Dataset entries
------------------------------------------------

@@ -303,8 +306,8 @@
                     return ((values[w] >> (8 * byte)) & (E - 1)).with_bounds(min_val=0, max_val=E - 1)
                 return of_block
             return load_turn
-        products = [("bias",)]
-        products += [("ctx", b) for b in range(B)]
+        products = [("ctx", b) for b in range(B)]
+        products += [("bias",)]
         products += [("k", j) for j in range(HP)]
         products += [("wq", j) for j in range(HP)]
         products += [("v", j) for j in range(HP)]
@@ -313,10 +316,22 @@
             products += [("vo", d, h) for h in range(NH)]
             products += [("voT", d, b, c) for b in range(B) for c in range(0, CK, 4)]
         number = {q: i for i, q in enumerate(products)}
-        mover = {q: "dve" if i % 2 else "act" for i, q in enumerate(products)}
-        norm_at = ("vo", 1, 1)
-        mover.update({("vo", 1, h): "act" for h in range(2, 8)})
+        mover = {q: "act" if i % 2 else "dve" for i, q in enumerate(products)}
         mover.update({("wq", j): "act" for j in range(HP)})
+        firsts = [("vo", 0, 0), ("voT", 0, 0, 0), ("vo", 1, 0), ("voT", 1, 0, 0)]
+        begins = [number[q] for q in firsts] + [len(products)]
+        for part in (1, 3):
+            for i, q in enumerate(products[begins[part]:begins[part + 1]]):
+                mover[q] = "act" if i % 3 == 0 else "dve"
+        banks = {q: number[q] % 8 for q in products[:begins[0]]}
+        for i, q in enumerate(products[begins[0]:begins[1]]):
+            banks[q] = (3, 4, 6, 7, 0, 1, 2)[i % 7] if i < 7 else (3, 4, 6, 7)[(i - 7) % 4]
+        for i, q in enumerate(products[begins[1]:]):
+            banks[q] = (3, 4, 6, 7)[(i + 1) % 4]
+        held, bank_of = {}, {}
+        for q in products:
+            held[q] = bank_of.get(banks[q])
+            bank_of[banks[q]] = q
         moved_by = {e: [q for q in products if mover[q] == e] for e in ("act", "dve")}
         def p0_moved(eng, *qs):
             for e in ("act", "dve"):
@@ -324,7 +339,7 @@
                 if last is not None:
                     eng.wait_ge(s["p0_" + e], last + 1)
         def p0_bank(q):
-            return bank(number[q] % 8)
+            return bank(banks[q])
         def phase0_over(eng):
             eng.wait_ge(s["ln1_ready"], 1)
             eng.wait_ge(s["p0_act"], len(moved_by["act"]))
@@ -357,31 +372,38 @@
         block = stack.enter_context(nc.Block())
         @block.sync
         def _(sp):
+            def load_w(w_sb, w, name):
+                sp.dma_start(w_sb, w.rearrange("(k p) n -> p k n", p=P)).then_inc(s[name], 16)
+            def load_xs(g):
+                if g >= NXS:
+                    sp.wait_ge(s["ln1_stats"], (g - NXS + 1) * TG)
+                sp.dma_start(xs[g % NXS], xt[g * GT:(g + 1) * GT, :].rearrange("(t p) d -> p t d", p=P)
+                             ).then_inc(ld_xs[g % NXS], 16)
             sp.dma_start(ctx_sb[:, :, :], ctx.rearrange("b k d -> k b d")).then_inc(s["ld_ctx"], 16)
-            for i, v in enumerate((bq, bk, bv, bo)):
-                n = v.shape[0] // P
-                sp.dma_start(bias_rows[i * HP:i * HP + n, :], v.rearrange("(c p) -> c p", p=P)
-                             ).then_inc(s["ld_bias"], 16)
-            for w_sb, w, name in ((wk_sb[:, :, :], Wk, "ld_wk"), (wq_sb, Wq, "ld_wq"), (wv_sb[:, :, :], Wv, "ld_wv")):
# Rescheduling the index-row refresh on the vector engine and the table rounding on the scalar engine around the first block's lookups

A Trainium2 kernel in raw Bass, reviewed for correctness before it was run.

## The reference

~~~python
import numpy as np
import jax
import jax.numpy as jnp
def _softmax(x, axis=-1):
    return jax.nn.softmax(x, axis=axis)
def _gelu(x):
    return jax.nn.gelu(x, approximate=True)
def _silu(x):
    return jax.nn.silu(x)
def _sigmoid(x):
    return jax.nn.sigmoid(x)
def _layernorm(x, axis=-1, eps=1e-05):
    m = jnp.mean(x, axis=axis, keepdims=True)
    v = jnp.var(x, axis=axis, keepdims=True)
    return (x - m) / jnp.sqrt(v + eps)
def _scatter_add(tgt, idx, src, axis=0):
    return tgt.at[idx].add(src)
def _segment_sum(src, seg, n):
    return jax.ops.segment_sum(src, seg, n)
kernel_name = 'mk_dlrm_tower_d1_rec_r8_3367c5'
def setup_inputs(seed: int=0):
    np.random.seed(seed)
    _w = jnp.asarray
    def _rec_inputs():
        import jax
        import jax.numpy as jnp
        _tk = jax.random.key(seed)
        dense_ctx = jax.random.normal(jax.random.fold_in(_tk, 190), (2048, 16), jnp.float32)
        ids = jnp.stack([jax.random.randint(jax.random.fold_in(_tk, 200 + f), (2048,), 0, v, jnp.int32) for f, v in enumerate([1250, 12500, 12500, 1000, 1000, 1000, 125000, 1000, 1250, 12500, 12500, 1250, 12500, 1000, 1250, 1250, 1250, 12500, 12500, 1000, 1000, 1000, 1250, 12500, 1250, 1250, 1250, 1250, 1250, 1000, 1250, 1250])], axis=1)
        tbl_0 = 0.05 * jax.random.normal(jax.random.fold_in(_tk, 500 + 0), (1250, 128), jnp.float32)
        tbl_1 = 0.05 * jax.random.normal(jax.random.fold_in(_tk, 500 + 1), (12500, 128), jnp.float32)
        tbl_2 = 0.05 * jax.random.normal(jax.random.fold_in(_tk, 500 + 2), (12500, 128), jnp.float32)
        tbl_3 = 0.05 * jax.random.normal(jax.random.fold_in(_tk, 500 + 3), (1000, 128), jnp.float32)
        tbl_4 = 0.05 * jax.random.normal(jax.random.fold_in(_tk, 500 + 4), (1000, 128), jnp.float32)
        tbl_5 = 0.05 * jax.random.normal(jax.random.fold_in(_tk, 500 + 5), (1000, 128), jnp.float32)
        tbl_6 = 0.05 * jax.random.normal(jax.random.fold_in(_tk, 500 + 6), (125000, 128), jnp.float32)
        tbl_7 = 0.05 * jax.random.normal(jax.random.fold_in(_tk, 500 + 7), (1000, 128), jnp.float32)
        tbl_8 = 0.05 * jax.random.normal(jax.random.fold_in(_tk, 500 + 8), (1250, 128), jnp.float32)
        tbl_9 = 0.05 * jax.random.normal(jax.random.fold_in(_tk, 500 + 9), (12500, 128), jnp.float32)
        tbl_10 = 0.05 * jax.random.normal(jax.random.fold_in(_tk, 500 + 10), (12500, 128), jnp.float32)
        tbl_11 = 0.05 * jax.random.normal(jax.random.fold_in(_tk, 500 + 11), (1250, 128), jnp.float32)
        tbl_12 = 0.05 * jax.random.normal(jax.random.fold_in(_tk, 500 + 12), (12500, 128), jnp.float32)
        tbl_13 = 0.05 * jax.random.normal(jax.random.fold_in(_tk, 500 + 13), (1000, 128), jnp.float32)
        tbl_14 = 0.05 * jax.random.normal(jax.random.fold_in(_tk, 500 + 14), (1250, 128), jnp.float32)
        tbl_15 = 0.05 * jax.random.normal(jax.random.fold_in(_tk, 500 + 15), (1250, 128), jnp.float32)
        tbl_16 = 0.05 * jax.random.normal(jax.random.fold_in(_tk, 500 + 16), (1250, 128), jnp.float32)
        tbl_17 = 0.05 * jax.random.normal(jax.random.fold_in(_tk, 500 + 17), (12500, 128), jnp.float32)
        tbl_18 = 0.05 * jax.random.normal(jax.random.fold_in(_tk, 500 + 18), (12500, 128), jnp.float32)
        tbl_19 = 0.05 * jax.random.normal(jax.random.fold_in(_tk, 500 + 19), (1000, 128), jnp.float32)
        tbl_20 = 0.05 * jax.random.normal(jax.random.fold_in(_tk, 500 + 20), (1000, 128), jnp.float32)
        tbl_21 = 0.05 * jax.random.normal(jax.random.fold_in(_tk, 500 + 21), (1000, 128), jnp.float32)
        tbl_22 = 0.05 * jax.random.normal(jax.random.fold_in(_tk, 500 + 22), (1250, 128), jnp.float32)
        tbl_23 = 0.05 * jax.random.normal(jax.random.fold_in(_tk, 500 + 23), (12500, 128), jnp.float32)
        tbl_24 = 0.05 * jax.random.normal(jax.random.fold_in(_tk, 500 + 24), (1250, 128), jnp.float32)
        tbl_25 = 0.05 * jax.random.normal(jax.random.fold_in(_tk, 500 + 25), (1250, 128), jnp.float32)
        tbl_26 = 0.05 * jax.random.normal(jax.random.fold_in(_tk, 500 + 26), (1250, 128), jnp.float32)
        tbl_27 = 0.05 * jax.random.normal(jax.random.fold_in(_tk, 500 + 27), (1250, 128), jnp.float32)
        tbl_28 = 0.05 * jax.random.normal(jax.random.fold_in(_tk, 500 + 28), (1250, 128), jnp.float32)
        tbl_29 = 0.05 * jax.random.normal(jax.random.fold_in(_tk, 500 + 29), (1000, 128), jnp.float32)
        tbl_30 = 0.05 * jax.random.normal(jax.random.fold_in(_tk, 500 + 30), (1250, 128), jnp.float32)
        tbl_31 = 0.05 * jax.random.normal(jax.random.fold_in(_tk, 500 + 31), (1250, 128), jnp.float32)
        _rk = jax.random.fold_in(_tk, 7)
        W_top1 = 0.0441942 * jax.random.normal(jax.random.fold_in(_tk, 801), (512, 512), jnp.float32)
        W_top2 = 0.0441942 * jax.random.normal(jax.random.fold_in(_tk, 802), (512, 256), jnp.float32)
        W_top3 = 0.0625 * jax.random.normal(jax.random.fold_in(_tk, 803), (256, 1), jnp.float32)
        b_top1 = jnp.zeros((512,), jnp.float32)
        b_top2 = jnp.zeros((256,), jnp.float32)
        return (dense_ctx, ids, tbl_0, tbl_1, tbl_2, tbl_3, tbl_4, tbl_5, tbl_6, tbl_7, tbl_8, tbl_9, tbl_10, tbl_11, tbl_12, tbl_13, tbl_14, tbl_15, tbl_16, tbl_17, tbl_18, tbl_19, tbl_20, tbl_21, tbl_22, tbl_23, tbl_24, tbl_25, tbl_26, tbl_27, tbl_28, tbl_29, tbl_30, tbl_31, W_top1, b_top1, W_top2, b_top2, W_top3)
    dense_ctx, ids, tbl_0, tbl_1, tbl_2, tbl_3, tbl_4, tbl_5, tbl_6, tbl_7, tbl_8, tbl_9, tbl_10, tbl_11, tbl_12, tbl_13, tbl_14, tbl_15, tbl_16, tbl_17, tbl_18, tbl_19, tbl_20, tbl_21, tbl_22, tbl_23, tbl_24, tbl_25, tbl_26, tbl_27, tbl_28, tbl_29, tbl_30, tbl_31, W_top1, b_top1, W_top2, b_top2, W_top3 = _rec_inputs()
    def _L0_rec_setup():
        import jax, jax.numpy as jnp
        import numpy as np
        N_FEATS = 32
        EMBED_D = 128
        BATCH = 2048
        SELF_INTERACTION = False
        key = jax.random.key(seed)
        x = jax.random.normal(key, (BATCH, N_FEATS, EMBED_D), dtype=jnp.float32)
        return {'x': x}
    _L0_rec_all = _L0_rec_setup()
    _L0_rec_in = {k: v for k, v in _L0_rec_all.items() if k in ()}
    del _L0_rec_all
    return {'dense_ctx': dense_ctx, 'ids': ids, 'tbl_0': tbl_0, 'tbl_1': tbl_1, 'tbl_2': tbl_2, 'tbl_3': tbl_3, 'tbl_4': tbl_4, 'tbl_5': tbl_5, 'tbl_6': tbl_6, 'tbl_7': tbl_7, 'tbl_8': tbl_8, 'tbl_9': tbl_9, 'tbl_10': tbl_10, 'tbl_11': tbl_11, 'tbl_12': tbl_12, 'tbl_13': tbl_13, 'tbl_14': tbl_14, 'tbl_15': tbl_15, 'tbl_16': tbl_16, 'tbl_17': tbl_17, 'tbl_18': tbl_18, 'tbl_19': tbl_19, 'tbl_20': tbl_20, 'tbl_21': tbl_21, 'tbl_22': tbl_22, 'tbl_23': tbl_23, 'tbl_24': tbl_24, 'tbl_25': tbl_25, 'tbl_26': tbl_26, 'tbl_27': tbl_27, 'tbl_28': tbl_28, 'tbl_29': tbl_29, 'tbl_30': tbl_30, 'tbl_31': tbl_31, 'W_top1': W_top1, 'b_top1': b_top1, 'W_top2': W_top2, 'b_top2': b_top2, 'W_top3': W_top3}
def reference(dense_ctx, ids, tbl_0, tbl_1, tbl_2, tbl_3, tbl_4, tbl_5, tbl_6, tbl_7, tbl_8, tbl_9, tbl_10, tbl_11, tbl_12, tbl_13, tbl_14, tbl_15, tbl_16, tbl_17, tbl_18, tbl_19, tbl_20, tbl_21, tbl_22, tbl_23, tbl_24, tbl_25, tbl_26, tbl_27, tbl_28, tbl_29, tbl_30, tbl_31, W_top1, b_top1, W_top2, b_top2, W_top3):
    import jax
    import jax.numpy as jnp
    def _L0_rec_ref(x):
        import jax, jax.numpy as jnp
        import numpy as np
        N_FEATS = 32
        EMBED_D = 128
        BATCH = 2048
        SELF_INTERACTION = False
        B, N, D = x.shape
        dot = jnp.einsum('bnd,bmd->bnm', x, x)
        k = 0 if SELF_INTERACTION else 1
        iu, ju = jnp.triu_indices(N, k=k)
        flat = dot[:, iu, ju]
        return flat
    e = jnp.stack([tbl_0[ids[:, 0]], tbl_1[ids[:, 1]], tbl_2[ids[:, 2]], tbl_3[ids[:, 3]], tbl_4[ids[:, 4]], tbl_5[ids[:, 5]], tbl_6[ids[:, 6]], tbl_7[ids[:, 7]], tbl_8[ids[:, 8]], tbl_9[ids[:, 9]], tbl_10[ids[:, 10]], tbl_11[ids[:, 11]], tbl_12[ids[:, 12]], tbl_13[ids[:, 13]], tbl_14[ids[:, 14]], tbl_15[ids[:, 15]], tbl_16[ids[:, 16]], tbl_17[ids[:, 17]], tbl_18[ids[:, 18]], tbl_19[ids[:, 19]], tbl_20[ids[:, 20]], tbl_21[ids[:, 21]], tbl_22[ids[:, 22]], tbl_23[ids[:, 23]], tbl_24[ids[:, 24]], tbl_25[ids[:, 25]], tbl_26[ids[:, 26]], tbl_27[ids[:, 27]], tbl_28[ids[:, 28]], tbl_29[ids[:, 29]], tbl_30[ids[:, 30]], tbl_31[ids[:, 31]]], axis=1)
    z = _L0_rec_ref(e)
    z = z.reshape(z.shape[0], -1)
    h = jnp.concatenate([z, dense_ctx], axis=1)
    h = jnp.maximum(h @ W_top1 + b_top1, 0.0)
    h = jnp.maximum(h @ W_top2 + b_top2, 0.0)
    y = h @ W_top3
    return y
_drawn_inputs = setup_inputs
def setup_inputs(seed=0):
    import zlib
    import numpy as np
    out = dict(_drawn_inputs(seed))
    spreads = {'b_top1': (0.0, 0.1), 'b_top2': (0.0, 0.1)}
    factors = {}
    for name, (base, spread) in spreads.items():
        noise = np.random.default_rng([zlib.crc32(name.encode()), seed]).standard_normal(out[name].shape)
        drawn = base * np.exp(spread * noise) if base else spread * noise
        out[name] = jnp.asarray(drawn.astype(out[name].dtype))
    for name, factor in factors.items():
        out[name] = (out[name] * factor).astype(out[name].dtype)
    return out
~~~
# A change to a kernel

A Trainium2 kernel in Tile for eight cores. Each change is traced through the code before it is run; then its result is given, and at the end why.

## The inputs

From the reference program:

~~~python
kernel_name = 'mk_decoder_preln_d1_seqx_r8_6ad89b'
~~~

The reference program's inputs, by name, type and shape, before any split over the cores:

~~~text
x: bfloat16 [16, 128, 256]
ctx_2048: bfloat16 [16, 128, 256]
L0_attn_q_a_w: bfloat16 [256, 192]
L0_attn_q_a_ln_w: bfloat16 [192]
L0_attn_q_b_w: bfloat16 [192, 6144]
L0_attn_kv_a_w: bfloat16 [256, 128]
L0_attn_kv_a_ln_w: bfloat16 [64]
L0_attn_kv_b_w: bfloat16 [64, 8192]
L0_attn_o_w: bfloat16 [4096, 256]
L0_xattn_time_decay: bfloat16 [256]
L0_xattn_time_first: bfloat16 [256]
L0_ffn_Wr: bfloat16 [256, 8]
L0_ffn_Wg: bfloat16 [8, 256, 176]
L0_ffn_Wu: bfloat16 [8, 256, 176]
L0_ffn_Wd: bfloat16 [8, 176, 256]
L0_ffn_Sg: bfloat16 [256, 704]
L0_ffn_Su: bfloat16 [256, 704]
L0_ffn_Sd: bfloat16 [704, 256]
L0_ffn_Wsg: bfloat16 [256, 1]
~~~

------------------------------------------------

→ **WORK TO COMPLETE**: Within the data above, pick out all lines holding the word "rearrange".

→ **FINISHED EXERCISE**:
+                sp.dma_start(w_sb, w.rearrange("(k p) n -> p k n", p=P)).then_inc(s[name], 16)
+                sp.dma_start(xs[g % NXS], xt[g * GT:(g + 1) * GT, :].rearrange("(t p) d -> p t d", p=P)
             sp.dma_start(ctx_sb[:, :, :], ctx.rearrange("b k d -> k b d")).then_inc(s["ld_ctx"], 16)
-                sp.dma_start(bias_rows[i * HP:i * HP + n, :], v.rearrange("(c p) -> c p", p=P)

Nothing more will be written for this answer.